Methods: To establish the true risk allele of this haplotype, we analyzed the tFVIII-derived peptides (tFVIII-dPs) bound to either the DR or DQ molecules that comprise the individual HLAII repertoires expressed by monocyte-derived dendritic cells obtained from 25 normal blood donors and six HAPs, four without and two with FEIs. We performed log-linear mixed model analyses, where the dependent variable is the log of the measured peptide count. Under Model 1, we analyzed an HLAII allele predictor consisting of ten levels (four DRB1 and six DQB1 alleles) in the fixed effects and variables in the random effects to account for non-independence. Model 2—where the HLAII allele variable consisted of only DRB1*15:01 and DQB1*06:02—compares the HLAII alleles.

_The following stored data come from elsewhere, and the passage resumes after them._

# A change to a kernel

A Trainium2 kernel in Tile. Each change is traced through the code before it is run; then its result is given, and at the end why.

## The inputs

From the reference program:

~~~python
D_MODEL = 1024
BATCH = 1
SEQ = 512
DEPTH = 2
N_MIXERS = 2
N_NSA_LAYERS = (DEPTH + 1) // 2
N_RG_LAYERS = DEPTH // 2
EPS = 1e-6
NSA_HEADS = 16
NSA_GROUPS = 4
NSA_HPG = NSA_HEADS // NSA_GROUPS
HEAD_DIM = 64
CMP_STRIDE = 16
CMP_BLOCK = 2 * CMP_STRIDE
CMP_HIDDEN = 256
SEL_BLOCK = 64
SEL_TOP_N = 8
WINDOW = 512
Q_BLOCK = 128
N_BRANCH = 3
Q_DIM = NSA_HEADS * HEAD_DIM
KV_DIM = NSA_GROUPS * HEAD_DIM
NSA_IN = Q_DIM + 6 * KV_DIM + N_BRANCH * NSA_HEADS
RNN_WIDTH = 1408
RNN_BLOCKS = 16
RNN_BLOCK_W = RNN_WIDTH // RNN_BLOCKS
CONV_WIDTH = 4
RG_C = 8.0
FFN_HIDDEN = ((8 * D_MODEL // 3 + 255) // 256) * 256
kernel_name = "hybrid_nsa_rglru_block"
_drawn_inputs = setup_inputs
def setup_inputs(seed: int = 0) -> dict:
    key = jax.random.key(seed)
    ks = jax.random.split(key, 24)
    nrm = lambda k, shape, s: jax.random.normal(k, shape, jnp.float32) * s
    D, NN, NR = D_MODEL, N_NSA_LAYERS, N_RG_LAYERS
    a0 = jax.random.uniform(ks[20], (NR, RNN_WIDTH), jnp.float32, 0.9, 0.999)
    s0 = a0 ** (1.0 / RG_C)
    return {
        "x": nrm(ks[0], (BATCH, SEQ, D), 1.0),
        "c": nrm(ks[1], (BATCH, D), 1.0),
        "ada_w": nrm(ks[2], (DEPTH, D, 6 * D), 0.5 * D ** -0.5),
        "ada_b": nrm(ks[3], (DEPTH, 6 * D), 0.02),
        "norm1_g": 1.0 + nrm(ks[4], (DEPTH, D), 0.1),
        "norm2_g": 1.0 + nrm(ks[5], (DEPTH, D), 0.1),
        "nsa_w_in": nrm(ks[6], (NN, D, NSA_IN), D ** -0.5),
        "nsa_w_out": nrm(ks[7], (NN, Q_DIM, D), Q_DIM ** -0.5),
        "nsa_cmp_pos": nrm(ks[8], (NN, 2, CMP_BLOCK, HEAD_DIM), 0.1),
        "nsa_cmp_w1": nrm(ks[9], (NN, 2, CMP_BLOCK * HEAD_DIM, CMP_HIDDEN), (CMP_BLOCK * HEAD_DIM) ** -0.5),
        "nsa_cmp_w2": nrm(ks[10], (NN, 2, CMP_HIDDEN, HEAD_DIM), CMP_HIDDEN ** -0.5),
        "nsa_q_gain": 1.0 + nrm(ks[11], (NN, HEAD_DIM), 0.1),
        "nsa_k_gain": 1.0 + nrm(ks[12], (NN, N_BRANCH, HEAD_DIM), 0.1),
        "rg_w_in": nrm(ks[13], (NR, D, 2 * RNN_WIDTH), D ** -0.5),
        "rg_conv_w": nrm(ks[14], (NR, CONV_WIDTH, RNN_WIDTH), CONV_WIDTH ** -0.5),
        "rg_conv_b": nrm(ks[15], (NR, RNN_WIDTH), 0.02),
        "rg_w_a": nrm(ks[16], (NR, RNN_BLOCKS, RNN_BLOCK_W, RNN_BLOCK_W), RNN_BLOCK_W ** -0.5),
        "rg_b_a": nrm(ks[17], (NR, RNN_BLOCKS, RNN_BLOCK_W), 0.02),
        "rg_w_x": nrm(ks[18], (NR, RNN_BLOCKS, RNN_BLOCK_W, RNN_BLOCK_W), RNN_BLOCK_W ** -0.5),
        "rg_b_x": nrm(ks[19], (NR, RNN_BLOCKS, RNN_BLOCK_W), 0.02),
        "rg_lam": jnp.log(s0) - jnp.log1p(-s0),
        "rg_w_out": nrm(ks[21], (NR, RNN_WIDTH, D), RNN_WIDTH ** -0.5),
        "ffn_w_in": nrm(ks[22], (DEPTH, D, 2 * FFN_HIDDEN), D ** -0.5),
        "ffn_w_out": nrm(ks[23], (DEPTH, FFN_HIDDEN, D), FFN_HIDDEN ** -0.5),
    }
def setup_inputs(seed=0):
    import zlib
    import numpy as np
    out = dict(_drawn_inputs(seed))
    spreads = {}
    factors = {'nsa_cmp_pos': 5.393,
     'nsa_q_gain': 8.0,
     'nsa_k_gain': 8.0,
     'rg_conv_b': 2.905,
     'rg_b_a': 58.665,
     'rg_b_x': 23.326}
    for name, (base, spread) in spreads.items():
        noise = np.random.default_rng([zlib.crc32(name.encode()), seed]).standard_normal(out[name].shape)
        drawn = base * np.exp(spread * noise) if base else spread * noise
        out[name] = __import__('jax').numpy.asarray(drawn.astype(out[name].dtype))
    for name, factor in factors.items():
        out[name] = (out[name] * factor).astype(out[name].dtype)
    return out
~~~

Results: Relative to the Model 1 reference, DRB1*15:01 and DQB1*06:02 significantly increased tFVIII-derived peptide counts, and DRB1*15:01 contributed significantly more than DQB1*06:02. Reported as risk ratios (RRs) and their 95% confidence interval (CI) lower- (LB) and upper-bound (UB), we found a RR (95% CI-LB, -UB) of 14.16 (10.38, 19.33) and 1.76 (1.24, 2.50) for DRB1*15:01 and DQB1*06:02, respectively. Under Model 2, we found an RR for DRB1*15:01 against DQB1*06:02 of 7.00 (5.80, 8.44).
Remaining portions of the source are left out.